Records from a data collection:
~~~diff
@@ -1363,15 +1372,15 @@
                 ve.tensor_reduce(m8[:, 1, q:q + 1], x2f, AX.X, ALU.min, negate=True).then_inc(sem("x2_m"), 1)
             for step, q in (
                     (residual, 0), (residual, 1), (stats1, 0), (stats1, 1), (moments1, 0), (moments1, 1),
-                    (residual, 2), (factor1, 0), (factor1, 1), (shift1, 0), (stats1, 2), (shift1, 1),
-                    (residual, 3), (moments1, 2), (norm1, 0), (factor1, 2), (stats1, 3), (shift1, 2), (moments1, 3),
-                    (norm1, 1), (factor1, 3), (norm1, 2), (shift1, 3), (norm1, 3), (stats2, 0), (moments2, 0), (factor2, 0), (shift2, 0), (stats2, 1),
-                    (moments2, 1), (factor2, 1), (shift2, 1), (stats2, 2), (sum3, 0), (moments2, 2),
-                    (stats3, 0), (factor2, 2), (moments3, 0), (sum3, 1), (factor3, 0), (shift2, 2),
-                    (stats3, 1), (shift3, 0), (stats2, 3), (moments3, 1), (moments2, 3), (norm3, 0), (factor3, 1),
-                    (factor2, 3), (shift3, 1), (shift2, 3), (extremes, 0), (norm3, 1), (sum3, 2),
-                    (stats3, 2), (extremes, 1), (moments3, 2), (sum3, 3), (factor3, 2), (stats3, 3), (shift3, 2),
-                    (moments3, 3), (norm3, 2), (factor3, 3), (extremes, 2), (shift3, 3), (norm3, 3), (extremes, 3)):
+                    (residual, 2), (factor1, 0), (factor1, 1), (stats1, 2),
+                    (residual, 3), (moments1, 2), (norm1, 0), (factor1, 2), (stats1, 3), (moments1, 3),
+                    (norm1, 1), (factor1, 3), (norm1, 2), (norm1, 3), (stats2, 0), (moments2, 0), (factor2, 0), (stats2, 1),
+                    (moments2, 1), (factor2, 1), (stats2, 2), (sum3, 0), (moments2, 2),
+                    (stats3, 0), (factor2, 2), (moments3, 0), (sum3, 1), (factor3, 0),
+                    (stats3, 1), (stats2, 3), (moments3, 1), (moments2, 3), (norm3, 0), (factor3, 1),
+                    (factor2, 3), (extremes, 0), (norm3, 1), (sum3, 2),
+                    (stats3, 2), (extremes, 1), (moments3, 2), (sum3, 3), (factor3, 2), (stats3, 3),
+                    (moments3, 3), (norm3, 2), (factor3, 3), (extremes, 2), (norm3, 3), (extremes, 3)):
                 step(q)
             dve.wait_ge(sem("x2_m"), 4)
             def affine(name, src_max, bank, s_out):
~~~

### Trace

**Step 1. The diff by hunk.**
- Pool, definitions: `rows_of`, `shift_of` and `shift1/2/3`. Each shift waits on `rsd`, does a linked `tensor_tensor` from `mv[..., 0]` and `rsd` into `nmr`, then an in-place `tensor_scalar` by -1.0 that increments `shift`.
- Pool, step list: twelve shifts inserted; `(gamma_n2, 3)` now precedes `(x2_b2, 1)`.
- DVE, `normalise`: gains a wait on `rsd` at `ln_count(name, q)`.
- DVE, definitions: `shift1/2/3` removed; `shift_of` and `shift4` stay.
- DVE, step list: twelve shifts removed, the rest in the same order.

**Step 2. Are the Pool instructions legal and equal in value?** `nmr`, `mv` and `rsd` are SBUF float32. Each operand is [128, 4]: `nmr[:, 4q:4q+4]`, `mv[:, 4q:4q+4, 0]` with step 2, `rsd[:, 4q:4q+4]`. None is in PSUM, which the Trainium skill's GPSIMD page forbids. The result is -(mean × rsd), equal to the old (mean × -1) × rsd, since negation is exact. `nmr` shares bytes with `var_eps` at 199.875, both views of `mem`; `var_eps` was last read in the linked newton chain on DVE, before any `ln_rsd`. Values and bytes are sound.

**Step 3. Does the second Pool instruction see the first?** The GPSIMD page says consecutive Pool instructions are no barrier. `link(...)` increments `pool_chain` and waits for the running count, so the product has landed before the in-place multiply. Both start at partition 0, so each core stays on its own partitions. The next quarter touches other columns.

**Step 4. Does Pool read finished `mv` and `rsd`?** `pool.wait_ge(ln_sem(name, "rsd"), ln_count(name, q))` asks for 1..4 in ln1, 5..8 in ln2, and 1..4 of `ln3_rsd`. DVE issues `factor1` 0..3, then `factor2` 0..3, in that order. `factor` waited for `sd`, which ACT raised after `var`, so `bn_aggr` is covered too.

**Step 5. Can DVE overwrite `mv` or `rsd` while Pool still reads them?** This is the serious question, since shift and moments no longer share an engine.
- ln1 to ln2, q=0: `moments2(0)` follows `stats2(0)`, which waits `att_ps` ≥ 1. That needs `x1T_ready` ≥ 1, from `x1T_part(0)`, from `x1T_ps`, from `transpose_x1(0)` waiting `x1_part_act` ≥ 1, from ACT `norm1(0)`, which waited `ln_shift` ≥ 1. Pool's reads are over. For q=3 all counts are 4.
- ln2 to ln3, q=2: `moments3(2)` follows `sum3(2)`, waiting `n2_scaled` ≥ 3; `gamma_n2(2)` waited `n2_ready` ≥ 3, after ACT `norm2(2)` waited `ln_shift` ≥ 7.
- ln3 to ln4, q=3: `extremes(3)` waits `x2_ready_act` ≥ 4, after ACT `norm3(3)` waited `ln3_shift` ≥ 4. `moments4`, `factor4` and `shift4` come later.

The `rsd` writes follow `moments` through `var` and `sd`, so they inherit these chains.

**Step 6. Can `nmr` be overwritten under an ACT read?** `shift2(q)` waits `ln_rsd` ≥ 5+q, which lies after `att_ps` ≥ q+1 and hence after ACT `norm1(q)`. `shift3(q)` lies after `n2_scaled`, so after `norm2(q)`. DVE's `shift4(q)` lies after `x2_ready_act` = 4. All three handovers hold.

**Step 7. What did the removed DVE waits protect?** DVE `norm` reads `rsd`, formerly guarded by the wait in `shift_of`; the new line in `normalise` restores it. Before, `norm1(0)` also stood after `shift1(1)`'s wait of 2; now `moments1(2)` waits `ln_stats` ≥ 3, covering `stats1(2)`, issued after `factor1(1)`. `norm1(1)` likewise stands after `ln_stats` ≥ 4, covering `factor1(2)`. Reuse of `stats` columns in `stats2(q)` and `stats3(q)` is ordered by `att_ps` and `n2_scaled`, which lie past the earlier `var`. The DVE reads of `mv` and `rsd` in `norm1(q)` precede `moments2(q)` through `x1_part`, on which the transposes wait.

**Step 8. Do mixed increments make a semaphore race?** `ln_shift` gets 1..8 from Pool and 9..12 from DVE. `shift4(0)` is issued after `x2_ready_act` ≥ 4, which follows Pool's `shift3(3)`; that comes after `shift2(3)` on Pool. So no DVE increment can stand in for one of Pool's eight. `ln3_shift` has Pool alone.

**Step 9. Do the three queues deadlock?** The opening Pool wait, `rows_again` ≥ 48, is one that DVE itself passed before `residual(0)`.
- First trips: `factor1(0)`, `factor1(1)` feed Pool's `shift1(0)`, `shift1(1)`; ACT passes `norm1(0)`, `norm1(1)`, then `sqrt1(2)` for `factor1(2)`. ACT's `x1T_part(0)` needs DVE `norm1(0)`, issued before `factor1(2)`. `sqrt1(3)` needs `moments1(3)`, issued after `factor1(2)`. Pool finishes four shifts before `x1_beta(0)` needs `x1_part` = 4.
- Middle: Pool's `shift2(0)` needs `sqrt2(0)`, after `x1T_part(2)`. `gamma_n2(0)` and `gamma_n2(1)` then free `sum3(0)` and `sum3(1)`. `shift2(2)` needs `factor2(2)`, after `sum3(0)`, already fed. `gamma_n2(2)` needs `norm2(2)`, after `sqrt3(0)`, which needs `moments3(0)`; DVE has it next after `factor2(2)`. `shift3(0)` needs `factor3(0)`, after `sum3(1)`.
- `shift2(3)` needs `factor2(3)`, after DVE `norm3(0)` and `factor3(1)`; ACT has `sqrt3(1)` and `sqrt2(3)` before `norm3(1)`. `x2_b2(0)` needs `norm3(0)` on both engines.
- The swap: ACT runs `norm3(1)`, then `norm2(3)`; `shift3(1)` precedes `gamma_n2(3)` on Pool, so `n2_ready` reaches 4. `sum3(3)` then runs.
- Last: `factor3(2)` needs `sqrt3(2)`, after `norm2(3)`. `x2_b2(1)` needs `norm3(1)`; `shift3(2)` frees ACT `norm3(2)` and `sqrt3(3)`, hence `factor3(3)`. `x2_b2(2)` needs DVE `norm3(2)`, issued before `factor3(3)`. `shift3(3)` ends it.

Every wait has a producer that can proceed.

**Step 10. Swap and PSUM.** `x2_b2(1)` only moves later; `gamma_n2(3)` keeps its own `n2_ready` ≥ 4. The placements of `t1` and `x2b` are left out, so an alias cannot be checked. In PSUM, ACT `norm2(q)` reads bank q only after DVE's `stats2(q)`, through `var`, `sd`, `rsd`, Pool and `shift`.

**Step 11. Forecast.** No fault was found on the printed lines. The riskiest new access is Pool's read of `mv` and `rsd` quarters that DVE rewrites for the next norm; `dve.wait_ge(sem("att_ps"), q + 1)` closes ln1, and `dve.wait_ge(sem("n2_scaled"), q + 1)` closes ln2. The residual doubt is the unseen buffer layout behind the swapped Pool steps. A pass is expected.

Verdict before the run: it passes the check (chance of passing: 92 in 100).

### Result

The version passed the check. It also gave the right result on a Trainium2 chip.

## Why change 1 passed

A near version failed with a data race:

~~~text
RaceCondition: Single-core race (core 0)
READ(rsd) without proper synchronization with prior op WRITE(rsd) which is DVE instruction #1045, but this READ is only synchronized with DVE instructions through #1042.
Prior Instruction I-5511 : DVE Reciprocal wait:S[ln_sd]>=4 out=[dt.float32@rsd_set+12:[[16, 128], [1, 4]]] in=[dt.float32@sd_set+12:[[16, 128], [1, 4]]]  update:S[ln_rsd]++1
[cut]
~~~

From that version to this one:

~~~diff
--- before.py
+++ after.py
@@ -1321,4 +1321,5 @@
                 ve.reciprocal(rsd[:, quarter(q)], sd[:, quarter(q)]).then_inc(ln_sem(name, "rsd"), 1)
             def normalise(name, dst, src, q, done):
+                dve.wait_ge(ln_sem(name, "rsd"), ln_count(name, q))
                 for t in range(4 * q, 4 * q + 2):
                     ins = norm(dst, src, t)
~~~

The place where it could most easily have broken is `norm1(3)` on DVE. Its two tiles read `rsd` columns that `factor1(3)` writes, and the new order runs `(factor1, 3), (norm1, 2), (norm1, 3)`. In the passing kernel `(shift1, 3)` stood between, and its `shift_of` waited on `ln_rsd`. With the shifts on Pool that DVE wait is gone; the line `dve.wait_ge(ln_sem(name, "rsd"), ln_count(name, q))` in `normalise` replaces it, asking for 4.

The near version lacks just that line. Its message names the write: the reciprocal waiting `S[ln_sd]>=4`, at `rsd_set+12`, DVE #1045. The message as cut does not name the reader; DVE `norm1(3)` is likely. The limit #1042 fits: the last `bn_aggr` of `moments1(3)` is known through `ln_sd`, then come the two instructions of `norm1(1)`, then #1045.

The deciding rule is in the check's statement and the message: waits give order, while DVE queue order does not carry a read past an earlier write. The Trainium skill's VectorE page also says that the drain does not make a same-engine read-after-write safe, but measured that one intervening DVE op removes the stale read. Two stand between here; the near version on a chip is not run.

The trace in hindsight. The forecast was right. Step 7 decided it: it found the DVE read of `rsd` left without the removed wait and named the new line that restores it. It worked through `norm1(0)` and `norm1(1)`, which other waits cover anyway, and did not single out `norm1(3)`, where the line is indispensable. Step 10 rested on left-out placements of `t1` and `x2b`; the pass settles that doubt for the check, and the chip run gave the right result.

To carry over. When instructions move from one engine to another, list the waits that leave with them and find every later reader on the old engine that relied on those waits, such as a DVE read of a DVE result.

- _WHAT YOU NEED TO DO_
Reproduce verbatim the lines above, from the line with "Do the three" through the line with "Pool finishes four".

- _EXERCISE SOLUTION_
**Step 9. Do the three queues deadlock?** The opening Pool wait, `rows_again` ≥ 48, is one that DVE itself passed before `residual(0)`.
- First trips: `factor1(0)`, `factor1(1)` feed Pool's `shift1(0)`, `shift1(1)`; ACT passes `norm1(0)`, `norm1(1)`, then `sqrt1(2)` for `factor1(2)`. ACT's `x1T_part(0)` needs DVE `norm1(0)`, issued before `factor1(2)`. `sqrt1(3)` needs `moments1(3)`, issued after `factor1(2)`. Pool finishes four shifts before `x1_beta(0)` needs `x1_part` = 4.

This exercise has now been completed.